### Work required
Look through the material below and copy every line containing the word "next".
Segment Start: Dataset records
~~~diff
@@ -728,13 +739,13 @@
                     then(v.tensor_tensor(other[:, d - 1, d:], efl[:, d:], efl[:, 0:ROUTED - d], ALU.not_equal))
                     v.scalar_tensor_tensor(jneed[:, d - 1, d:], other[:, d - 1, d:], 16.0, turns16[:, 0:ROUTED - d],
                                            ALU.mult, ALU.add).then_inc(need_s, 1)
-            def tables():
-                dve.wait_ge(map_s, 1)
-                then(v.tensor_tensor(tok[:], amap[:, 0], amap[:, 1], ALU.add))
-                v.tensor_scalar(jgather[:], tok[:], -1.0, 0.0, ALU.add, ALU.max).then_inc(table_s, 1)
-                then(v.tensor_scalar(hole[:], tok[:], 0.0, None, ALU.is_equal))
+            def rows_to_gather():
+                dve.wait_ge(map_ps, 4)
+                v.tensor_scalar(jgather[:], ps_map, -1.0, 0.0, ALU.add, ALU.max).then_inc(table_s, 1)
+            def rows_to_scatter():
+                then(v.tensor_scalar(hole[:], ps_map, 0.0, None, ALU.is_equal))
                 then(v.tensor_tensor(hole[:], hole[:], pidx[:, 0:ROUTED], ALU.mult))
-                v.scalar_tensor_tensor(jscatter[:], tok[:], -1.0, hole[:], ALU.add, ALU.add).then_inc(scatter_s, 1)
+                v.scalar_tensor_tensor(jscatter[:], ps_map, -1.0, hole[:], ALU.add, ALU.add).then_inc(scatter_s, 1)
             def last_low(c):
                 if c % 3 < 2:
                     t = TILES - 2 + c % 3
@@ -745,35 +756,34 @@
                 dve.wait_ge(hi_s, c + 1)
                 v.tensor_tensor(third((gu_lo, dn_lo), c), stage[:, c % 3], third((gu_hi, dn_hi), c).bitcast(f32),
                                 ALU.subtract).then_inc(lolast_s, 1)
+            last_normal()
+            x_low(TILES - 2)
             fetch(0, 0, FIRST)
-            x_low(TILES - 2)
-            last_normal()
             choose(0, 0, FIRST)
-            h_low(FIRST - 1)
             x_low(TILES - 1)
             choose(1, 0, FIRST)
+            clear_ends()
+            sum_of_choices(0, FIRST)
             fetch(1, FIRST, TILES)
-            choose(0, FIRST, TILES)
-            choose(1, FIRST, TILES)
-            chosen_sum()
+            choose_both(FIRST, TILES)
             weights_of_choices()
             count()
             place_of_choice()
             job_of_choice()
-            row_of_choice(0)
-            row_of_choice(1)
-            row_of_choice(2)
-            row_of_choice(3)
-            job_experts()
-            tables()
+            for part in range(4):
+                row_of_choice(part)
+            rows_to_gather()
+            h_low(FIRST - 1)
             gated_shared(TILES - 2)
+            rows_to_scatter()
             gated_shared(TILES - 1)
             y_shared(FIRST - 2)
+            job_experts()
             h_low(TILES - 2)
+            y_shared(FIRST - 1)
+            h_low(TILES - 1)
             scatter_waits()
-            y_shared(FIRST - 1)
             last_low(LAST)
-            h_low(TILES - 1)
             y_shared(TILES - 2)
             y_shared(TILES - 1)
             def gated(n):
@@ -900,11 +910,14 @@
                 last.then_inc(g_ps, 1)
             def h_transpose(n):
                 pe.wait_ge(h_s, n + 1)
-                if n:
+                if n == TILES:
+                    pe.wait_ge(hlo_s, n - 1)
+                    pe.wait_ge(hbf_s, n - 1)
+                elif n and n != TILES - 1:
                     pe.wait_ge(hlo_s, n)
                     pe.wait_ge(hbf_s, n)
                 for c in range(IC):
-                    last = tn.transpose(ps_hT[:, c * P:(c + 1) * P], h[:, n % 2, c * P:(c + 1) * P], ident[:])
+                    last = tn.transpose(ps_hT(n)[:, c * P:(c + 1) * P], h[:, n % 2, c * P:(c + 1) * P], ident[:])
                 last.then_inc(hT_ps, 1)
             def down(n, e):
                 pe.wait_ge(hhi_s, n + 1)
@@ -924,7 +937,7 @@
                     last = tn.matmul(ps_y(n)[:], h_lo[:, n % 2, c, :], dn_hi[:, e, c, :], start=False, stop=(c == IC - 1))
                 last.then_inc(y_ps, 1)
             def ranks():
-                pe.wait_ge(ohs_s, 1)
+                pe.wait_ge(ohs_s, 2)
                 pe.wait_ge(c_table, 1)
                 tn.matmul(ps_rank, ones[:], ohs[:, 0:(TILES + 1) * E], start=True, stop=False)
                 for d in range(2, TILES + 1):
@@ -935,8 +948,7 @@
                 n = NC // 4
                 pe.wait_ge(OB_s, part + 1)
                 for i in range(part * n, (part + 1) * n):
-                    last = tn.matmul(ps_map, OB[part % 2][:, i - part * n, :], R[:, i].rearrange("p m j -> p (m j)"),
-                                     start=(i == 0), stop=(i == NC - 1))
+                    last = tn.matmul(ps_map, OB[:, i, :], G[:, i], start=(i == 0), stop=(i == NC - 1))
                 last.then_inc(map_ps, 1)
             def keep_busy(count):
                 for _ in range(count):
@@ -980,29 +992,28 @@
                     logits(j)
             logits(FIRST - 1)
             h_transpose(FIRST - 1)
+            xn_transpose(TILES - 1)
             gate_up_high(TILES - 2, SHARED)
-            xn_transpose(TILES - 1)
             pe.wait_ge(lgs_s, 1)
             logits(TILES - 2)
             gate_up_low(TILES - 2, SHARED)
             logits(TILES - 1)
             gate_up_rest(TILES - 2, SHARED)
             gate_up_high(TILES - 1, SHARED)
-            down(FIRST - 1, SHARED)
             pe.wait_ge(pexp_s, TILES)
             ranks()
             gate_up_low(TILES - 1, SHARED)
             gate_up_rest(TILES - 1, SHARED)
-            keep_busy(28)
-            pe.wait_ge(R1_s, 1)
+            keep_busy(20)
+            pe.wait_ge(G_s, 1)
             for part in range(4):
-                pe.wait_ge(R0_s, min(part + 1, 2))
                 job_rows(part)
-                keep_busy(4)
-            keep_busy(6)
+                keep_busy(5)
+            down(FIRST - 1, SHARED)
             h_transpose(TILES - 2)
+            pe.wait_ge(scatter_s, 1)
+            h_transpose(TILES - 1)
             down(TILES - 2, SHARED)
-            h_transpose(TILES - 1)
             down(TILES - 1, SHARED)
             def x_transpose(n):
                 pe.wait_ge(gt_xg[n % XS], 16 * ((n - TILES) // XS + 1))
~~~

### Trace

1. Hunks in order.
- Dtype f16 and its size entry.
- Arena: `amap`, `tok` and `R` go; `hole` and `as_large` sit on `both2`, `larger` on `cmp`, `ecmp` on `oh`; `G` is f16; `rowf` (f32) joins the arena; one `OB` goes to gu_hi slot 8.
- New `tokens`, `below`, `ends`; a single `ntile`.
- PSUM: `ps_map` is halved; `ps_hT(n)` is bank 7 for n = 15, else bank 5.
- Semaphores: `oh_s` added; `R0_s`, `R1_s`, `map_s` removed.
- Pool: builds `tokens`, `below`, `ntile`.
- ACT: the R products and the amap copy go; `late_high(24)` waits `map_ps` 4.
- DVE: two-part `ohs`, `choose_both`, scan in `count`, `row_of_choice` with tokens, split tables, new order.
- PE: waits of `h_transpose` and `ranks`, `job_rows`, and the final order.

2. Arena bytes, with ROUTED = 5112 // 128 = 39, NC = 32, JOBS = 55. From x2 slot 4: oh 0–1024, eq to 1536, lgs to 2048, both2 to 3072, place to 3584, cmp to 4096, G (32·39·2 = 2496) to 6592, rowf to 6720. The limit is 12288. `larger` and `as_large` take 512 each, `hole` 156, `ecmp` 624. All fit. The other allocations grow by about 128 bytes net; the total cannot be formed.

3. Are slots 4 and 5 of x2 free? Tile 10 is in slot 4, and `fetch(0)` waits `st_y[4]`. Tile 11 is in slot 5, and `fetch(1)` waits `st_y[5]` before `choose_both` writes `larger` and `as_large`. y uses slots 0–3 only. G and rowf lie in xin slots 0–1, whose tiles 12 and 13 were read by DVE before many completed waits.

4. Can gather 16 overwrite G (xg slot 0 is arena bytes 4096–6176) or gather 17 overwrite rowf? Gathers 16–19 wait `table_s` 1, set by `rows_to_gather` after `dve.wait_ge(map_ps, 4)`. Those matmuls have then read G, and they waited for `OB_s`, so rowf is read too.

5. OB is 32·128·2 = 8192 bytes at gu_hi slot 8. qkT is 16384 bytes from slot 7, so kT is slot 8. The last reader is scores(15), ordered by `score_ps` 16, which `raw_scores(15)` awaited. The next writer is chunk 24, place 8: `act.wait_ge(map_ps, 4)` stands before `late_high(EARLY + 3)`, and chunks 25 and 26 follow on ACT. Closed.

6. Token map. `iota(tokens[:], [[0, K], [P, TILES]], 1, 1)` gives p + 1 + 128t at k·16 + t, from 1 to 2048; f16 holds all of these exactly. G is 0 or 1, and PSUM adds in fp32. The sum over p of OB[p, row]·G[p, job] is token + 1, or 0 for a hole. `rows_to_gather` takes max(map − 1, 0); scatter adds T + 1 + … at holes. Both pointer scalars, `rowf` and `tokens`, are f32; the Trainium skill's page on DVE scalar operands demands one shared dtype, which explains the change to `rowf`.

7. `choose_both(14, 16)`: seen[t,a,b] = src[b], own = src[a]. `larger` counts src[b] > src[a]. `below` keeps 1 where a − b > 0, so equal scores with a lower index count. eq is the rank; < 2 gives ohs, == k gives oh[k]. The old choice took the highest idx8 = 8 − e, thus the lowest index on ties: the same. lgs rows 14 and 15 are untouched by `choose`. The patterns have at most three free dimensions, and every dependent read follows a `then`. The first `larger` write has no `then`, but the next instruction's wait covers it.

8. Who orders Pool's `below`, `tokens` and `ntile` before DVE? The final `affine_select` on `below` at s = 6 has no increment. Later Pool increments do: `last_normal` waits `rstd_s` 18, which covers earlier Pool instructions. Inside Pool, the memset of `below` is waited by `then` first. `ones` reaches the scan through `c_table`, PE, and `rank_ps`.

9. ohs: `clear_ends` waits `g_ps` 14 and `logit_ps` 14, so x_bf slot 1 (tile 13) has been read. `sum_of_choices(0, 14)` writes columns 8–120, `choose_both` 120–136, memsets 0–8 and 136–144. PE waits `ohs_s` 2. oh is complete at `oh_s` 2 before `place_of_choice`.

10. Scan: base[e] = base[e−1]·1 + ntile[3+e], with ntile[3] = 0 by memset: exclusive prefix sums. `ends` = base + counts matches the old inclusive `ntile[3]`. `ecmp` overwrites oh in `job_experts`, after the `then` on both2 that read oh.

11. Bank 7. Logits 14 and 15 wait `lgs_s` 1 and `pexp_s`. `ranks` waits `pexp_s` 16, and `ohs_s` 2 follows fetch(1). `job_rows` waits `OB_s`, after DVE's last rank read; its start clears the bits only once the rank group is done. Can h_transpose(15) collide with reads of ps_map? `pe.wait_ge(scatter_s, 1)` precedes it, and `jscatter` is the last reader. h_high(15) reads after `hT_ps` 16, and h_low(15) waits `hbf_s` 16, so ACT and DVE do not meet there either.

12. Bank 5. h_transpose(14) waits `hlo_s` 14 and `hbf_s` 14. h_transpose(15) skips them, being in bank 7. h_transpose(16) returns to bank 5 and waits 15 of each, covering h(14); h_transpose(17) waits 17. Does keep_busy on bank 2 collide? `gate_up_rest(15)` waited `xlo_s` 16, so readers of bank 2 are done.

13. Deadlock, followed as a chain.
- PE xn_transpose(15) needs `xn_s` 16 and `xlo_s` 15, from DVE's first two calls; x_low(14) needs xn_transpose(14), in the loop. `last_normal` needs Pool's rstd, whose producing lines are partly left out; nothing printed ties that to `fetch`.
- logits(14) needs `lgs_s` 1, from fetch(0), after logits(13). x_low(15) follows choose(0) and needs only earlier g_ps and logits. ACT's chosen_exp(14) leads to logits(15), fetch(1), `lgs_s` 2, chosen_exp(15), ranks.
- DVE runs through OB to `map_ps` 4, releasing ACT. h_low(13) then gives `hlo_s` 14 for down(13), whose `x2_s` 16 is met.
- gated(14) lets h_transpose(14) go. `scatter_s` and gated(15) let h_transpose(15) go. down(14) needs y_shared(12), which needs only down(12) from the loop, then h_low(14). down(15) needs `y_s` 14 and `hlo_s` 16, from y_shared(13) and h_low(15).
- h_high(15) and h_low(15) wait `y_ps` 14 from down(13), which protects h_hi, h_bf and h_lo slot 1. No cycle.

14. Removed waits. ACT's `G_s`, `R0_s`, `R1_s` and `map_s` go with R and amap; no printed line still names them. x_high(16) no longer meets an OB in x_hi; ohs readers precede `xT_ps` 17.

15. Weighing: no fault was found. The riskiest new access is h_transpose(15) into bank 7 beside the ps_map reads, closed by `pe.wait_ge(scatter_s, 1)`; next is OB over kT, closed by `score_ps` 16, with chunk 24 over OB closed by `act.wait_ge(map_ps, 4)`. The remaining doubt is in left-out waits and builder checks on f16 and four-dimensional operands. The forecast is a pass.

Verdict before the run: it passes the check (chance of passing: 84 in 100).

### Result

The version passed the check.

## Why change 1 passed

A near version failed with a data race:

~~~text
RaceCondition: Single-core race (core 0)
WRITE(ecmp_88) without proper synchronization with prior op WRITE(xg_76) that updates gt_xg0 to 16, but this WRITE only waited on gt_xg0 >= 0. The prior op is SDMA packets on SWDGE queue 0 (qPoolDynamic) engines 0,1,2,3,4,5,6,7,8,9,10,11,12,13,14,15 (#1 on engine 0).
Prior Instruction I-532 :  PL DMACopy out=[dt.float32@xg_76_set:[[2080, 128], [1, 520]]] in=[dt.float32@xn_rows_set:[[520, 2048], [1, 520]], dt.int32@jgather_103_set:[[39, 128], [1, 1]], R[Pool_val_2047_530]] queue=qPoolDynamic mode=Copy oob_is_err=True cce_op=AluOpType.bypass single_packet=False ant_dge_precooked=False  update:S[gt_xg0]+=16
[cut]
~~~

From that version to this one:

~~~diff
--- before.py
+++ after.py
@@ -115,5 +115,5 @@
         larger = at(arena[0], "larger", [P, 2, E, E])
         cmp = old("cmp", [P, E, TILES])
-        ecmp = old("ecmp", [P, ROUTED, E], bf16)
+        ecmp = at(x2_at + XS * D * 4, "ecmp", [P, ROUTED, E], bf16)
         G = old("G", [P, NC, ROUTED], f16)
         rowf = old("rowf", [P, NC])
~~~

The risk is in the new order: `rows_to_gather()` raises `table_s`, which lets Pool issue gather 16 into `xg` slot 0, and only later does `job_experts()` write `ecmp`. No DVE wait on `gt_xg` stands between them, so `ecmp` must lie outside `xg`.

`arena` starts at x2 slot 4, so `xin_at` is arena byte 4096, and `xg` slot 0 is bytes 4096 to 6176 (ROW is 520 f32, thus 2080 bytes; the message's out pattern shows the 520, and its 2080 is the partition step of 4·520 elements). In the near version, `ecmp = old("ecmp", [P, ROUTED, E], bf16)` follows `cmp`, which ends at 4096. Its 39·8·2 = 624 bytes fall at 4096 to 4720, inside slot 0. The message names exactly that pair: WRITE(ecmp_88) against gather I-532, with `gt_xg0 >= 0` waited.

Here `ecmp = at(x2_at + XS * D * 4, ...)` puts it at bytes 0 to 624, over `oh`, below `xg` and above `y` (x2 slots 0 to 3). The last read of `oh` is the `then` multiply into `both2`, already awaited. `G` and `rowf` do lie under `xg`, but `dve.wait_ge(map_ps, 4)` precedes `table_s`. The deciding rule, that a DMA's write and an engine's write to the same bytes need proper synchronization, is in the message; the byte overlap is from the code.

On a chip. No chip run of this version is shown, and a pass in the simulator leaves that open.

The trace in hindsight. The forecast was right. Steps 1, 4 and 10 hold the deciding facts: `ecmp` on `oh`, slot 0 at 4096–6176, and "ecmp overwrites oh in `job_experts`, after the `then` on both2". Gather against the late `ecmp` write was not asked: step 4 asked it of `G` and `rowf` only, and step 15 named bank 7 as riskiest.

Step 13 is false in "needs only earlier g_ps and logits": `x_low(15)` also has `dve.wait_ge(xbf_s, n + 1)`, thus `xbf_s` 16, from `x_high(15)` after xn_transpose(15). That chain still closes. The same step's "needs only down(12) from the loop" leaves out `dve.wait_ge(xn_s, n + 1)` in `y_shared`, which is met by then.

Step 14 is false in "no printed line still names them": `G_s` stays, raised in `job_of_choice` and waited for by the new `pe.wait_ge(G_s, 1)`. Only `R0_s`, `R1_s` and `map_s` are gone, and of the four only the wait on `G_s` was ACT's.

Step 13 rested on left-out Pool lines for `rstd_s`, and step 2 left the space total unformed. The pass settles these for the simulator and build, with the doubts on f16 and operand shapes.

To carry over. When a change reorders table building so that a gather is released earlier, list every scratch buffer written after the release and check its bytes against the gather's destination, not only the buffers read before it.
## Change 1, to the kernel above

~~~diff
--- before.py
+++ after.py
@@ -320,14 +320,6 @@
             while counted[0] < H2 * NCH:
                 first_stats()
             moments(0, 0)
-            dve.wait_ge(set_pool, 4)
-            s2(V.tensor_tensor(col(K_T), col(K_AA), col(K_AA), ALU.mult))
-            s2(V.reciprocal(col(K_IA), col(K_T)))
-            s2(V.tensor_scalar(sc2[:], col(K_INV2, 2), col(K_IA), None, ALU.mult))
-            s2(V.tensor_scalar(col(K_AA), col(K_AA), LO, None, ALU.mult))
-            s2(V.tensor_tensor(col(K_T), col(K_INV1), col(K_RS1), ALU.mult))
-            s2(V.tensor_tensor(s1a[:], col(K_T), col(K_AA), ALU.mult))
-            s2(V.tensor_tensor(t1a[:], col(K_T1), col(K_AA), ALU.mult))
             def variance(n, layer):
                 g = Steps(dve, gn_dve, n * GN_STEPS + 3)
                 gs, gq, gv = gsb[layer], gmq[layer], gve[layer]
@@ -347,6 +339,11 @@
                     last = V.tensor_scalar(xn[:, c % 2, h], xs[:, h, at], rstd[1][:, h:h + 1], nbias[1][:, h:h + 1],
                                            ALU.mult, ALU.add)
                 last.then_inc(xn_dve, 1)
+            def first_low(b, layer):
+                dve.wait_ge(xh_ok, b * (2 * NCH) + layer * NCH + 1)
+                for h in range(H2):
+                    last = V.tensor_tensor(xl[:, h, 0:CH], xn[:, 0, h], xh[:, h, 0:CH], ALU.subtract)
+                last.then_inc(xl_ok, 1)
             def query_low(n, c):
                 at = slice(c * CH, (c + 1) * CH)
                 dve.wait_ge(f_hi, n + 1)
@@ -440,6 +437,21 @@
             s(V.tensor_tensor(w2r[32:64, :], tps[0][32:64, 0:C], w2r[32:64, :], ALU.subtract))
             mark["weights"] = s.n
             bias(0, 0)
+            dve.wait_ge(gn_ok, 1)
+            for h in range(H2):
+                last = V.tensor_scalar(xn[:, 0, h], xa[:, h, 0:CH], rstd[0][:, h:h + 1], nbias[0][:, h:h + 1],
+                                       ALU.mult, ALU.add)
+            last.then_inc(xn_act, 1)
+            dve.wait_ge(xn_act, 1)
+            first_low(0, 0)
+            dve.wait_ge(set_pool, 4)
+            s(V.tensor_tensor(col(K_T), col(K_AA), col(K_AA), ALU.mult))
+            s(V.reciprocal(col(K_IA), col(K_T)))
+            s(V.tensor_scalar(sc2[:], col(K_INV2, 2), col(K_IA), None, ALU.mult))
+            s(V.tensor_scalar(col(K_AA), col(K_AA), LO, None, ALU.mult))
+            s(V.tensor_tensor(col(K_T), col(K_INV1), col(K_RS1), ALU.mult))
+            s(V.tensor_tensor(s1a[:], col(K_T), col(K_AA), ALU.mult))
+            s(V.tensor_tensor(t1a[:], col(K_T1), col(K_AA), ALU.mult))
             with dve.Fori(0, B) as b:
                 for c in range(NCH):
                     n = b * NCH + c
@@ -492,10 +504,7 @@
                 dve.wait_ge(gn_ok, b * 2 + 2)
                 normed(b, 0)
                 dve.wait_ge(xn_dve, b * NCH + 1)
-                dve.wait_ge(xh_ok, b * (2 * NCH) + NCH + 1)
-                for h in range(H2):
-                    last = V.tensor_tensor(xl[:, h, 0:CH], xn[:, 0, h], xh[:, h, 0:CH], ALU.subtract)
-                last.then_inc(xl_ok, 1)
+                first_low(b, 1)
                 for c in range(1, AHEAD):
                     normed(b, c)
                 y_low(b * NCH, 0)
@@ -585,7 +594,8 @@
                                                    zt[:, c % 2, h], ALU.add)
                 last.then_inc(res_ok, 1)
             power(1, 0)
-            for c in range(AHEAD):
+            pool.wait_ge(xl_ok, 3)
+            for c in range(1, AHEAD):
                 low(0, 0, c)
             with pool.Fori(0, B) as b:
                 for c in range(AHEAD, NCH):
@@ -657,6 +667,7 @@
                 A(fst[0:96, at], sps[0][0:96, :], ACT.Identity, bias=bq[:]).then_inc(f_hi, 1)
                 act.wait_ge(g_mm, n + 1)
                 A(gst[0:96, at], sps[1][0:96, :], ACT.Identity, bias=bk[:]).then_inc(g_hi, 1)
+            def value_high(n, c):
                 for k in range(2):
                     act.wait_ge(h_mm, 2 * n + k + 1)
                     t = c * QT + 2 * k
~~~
Segment End: Dataset records
### Solution
5. OB is 32·128·2 = 8192 bytes at gu_hi slot 8. qkT is 16384 bytes from slot 7, so kT is slot 8. The last reader is scores(15), ordered by `score_ps` 16, which `raw_scores(15)` awaited. The next writer is chunk 24, place 8: `act.wait_ge(map_ps, 4)` stands before `late_high(EARLY + 3)`, and chunks 25 and 26 follow on ACT. Closed.
7. `choose_both(14, 16)`: seen[t,a,b] = src[b], own = src[a]. `larger` counts src[b] > src[a]. `below` keeps 1 where a − b > 0, so equal scores with a lower index count. eq is the rank; < 2 gives ohs, == k gives oh[k]. The old choice took the highest idx8 = 8 − e, thus the lowest index on ties: the same. lgs rows 14 and 15 are untouched by `choose`. The patterns have at most three free dimensions, and every dependent read follows a `then`. The first `larger` write has no `then`, but the next instruction's wait covers it.
15. Weighing: no fault was found. The riskiest new access is h_transpose(15) into bank 7 beside the ps_map reads, closed by `pe.wait_ge(scatter_s, 1)`; next is OB over kT, closed by `score_ps` 16, with chunk 24 over OB closed by `act.wait_ge(map_ps, 4)`. The remaining doubt is in left-out waits and builder checks on f16 and four-dimensional operands. The forecast is a pass.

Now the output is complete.